[TO DO] What is the number of lines in the data that include the string "been"? Give it by itself.

[[ RECORDS SHOWN, beginning ]]

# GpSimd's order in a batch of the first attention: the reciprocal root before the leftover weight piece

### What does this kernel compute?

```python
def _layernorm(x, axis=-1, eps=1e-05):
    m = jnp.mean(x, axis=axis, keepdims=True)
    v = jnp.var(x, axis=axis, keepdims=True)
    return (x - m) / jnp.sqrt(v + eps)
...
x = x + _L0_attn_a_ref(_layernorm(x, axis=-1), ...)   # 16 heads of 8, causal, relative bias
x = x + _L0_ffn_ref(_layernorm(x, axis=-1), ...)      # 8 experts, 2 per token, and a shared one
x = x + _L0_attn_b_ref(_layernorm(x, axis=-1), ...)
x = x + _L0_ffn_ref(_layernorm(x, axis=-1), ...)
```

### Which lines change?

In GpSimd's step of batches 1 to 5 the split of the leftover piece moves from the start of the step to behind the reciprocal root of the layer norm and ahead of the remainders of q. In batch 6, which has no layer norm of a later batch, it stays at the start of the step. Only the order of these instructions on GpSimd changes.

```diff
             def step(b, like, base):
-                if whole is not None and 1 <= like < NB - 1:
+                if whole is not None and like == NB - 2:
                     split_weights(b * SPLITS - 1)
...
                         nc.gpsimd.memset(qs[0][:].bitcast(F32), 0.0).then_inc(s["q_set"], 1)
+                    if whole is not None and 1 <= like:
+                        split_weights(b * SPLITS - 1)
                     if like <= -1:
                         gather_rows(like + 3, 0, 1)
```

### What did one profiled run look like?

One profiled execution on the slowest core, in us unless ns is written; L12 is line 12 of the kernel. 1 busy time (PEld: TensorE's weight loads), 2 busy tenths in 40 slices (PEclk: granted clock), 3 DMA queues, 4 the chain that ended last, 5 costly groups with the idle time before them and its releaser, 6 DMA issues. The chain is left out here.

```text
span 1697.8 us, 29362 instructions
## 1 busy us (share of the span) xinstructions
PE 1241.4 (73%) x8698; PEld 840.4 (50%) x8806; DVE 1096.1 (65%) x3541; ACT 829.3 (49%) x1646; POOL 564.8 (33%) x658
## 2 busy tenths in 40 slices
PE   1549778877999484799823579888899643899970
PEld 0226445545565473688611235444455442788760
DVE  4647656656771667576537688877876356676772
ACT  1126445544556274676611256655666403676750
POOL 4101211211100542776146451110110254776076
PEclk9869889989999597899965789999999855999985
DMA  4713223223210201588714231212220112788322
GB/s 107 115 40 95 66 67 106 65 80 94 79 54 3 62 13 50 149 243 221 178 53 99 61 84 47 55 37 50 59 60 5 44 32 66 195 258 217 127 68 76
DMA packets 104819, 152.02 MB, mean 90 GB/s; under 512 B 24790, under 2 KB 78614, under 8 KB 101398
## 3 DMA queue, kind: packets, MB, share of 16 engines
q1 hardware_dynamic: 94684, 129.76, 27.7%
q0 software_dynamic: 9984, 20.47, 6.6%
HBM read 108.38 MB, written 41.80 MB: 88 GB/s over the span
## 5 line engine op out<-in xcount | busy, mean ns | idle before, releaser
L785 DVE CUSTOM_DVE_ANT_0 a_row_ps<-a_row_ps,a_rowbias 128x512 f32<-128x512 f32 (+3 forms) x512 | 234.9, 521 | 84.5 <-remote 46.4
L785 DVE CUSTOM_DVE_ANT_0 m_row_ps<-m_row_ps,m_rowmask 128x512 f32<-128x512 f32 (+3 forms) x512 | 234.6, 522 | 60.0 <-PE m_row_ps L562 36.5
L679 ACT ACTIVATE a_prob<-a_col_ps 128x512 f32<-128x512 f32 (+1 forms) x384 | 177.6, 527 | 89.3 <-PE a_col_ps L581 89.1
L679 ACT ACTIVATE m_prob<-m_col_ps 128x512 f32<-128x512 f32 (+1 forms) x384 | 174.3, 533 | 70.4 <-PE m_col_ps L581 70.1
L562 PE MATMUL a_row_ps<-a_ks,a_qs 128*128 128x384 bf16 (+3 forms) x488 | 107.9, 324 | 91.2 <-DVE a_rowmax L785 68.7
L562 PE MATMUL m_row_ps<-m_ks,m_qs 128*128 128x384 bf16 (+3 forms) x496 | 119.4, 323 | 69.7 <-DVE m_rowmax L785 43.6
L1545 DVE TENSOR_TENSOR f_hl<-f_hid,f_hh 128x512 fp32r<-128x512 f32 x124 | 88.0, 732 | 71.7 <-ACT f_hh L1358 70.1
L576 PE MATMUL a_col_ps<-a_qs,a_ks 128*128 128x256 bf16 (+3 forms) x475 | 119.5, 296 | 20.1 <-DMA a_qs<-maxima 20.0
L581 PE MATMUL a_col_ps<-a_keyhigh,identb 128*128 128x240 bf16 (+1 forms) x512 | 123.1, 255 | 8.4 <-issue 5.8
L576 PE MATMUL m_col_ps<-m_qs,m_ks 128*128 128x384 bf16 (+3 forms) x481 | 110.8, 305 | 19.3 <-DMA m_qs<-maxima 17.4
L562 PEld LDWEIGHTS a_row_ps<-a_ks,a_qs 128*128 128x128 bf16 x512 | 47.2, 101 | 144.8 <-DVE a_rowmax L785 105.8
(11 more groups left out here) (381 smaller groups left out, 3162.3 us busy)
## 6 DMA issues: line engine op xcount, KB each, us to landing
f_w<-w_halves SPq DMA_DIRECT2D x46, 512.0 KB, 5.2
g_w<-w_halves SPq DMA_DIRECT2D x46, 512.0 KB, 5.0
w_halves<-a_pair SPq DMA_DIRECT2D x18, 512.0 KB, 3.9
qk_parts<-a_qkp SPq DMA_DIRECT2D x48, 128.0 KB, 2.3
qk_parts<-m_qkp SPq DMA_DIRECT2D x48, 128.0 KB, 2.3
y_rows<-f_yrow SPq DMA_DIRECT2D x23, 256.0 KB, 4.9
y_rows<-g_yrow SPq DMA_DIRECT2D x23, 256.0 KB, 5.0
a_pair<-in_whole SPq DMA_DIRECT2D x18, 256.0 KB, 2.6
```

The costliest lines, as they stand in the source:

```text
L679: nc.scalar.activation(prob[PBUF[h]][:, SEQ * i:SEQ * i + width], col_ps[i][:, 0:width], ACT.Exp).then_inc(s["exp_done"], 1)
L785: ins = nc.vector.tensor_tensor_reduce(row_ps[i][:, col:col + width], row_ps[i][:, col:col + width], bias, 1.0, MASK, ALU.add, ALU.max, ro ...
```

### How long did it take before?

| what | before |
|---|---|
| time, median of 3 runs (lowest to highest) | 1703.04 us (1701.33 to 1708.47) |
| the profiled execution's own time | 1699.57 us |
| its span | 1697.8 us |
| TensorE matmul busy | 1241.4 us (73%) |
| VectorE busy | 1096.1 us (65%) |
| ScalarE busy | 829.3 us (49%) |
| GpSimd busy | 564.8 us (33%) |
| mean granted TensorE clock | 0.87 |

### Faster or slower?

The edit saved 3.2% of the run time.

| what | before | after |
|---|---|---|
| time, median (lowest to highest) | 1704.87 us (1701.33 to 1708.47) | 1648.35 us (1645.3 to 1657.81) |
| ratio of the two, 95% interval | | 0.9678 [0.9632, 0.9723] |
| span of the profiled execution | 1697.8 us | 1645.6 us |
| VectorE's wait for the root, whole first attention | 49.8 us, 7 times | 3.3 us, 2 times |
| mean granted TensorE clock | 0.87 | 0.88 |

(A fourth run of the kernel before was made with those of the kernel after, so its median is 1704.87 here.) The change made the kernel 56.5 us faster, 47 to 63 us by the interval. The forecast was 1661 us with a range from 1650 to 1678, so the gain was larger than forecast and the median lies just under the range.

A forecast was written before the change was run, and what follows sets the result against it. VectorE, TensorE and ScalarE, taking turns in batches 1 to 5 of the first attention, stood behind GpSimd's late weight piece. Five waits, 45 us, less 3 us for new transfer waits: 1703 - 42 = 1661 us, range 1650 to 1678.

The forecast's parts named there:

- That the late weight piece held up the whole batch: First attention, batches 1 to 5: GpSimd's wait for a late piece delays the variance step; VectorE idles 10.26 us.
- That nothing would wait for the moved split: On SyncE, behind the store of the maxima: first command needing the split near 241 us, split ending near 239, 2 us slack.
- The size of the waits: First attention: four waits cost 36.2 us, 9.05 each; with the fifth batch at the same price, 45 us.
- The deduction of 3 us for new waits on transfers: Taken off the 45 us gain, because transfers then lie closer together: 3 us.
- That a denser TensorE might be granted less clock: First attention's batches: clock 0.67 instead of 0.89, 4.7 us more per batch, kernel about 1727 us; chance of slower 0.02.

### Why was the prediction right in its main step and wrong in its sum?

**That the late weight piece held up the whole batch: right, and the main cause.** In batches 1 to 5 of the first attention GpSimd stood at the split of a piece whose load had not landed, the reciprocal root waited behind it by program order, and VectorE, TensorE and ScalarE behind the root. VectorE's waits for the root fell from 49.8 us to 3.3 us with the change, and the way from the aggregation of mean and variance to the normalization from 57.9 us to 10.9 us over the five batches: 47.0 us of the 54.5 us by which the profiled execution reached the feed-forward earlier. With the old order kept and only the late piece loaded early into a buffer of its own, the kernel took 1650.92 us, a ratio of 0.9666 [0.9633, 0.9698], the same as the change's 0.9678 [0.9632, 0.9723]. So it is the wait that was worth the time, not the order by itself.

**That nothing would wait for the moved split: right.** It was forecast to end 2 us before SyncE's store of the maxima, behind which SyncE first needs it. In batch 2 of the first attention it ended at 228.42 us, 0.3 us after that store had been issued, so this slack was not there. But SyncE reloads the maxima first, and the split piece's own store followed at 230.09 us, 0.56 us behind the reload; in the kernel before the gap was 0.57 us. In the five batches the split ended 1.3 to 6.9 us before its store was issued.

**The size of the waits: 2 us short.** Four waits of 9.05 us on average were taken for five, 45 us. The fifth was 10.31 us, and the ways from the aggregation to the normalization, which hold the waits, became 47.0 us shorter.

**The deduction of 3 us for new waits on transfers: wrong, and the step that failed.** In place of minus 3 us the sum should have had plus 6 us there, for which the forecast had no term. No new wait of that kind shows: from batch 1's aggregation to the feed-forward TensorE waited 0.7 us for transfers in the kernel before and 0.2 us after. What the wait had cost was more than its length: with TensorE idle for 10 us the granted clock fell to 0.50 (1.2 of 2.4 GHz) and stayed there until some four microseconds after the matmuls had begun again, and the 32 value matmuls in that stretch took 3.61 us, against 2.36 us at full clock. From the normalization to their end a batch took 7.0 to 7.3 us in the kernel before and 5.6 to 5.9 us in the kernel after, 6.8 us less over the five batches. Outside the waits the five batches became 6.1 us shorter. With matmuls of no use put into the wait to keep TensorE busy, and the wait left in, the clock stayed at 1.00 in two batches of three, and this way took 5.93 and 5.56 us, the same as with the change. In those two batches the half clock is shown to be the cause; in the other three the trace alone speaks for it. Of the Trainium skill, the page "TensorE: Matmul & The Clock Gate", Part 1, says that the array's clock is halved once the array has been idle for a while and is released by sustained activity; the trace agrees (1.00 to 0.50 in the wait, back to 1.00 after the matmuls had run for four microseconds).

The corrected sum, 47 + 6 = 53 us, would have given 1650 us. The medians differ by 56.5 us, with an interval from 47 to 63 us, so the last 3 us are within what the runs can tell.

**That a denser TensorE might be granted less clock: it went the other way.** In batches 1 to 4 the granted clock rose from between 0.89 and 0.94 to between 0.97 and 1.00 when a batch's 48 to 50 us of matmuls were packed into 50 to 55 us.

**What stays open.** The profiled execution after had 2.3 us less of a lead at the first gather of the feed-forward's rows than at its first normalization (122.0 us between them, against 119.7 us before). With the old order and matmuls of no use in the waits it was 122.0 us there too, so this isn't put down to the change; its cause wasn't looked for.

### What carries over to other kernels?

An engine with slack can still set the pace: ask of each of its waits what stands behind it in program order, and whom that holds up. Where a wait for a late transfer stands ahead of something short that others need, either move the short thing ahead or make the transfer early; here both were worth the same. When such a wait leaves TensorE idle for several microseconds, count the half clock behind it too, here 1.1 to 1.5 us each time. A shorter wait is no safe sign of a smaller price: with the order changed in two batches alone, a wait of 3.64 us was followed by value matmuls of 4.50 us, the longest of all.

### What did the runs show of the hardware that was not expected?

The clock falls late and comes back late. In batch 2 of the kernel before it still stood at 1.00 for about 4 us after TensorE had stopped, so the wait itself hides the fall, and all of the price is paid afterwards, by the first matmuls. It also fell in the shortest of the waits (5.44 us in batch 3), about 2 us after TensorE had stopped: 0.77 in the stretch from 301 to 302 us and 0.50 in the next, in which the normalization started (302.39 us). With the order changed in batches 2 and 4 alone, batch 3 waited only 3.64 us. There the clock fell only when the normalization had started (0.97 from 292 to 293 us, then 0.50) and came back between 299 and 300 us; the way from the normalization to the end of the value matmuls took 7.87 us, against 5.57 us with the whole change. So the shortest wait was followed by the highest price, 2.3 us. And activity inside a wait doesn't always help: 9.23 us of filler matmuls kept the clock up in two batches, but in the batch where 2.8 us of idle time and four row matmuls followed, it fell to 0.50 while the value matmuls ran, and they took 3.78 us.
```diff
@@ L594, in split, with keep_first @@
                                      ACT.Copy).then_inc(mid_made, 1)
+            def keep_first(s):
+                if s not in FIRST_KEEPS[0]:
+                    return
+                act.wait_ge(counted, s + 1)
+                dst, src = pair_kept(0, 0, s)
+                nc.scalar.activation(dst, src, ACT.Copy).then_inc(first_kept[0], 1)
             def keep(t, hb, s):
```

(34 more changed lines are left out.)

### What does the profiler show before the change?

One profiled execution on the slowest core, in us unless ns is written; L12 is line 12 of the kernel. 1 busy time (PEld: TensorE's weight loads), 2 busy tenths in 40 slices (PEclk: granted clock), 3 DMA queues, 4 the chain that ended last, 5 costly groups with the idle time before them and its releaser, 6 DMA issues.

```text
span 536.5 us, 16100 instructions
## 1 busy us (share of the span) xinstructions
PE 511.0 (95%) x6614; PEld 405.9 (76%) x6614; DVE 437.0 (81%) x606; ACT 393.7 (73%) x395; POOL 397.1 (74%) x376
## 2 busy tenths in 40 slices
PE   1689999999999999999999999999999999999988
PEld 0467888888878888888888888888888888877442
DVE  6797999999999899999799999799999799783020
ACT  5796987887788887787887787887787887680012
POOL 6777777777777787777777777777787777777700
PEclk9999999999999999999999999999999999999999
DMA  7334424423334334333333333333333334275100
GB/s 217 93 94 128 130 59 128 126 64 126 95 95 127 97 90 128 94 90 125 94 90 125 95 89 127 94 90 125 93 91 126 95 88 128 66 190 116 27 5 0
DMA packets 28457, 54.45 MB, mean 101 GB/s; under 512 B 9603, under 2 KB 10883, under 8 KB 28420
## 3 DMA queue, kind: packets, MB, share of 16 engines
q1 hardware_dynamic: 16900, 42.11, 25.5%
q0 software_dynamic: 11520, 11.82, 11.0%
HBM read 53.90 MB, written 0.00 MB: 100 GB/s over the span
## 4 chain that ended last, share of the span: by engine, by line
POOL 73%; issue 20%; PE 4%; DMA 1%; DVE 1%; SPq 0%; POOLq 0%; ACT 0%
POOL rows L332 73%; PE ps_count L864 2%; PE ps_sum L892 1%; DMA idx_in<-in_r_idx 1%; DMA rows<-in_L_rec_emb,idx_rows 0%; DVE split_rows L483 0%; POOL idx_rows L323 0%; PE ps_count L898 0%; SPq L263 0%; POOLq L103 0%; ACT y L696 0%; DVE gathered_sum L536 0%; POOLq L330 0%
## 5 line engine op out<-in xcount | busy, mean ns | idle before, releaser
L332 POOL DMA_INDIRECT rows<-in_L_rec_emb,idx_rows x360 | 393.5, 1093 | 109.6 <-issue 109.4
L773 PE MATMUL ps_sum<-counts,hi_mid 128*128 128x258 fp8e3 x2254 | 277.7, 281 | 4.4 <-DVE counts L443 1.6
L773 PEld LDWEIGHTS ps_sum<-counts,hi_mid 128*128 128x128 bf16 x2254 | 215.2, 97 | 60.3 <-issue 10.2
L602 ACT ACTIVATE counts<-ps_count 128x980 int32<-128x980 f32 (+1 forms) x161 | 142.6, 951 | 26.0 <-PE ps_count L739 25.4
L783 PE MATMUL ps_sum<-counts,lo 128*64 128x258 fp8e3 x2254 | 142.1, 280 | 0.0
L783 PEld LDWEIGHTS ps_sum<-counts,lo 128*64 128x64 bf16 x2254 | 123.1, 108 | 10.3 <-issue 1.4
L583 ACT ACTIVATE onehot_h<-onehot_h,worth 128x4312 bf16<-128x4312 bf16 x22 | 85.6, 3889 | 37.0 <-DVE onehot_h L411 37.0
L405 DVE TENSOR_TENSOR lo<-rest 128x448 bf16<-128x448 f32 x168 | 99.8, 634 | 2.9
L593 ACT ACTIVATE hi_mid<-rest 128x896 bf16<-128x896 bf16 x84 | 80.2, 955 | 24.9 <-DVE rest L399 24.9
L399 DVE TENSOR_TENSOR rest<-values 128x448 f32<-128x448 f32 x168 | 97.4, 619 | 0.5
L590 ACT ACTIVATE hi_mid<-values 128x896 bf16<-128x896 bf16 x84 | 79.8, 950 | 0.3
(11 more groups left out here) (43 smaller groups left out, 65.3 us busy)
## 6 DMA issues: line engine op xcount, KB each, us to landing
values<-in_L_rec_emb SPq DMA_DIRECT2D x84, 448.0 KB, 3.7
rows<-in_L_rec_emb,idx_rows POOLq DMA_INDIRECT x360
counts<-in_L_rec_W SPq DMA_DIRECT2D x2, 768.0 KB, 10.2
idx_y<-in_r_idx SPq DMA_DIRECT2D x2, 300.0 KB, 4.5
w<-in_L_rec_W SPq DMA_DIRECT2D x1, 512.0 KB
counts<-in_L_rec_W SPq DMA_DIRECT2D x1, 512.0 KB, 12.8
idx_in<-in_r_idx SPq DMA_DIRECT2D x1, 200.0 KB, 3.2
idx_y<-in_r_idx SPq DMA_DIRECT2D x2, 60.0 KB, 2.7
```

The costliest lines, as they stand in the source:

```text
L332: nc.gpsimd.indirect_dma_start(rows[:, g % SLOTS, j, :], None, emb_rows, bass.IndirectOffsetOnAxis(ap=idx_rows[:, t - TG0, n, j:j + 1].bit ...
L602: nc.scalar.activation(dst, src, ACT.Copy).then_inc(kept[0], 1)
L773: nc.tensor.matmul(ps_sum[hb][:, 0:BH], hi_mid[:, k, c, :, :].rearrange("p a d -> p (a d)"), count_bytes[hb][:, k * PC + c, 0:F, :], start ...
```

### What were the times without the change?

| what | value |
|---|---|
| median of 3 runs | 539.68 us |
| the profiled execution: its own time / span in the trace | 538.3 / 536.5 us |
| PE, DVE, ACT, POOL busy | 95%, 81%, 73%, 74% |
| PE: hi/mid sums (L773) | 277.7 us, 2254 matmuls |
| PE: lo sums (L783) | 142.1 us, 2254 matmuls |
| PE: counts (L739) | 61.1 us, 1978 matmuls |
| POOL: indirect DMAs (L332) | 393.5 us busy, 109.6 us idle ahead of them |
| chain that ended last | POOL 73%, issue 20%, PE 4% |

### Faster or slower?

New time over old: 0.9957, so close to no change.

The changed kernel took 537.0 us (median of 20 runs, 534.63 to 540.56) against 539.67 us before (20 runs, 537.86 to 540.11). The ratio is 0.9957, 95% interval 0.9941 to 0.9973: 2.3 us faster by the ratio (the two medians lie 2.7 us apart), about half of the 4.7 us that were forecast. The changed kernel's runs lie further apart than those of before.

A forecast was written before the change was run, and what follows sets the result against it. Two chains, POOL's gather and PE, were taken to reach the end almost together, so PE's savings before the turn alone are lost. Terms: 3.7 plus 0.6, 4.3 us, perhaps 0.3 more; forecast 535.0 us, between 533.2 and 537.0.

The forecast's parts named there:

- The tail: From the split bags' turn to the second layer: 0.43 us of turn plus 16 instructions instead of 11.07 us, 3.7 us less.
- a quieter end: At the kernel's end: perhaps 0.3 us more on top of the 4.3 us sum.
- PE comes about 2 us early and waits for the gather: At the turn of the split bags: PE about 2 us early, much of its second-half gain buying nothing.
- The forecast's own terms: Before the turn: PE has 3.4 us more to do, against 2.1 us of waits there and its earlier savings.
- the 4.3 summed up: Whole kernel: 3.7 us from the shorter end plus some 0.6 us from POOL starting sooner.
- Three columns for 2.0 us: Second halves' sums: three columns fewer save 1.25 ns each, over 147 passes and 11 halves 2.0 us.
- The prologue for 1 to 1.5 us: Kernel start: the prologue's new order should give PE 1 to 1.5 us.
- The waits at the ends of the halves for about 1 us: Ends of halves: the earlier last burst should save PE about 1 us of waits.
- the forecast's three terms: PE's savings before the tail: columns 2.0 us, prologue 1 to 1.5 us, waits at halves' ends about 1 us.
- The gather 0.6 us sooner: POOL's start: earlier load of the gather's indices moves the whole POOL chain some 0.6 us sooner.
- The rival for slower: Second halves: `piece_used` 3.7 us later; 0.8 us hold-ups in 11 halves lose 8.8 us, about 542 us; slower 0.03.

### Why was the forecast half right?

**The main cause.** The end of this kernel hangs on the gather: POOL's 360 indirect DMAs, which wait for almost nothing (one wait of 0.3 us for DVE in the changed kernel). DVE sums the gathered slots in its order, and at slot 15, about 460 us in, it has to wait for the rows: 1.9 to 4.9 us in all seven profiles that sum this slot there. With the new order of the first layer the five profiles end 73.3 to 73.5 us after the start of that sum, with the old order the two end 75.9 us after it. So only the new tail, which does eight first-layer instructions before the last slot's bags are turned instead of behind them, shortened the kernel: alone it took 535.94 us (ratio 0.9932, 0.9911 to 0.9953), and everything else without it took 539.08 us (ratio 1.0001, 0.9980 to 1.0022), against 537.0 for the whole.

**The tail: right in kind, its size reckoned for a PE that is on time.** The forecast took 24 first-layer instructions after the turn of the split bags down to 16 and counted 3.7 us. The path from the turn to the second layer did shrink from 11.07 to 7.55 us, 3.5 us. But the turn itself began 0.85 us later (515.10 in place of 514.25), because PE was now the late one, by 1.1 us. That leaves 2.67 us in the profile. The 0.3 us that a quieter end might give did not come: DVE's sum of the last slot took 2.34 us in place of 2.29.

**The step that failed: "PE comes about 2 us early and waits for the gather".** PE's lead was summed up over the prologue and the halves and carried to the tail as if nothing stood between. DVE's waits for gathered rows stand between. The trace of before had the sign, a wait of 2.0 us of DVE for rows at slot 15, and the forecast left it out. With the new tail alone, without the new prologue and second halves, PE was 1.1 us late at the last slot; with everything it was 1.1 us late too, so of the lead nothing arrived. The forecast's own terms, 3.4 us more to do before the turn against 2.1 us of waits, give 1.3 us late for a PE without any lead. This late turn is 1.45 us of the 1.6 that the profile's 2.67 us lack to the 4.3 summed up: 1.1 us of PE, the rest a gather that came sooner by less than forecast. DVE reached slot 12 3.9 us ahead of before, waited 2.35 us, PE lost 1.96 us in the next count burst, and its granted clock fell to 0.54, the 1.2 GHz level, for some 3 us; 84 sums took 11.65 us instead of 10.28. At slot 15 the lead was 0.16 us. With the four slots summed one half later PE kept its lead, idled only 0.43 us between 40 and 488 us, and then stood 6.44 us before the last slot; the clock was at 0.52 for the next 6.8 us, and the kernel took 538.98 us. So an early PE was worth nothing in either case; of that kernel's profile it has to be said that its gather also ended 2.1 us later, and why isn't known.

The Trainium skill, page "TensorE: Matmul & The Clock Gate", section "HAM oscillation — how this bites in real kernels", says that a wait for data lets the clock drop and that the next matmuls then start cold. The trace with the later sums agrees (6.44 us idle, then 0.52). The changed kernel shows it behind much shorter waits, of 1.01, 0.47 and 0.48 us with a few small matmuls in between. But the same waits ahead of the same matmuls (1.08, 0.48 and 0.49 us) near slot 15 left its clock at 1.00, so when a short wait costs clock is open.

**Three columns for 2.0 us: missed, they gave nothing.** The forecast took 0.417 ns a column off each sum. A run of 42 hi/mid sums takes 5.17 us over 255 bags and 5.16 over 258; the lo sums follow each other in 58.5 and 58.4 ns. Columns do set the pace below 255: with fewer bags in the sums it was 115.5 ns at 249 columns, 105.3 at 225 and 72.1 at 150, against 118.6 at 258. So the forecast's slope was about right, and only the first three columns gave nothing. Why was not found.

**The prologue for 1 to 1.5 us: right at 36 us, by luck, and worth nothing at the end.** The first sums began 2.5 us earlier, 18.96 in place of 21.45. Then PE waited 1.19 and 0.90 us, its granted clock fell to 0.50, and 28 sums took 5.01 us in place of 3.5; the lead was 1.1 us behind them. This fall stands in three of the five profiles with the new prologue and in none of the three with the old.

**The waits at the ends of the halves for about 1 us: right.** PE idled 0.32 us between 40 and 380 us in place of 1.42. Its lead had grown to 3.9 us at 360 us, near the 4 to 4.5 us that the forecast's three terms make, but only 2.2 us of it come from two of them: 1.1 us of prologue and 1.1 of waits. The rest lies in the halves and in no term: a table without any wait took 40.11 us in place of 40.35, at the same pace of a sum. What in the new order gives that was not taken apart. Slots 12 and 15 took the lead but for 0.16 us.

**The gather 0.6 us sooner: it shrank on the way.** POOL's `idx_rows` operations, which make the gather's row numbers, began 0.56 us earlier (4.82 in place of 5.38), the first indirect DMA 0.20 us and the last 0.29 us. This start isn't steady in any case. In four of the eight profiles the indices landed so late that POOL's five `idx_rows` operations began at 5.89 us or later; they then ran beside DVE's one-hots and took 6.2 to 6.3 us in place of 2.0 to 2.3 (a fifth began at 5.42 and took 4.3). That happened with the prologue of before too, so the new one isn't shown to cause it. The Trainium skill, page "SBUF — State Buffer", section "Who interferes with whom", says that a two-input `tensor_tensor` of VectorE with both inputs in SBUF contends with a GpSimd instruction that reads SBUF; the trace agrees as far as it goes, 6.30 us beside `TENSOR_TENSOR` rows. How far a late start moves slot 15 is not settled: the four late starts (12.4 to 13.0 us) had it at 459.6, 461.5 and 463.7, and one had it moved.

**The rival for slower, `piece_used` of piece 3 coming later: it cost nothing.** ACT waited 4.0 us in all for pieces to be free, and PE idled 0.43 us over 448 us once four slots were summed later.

[[ RECORDS SHOWN, end ]]

[REPLY] 2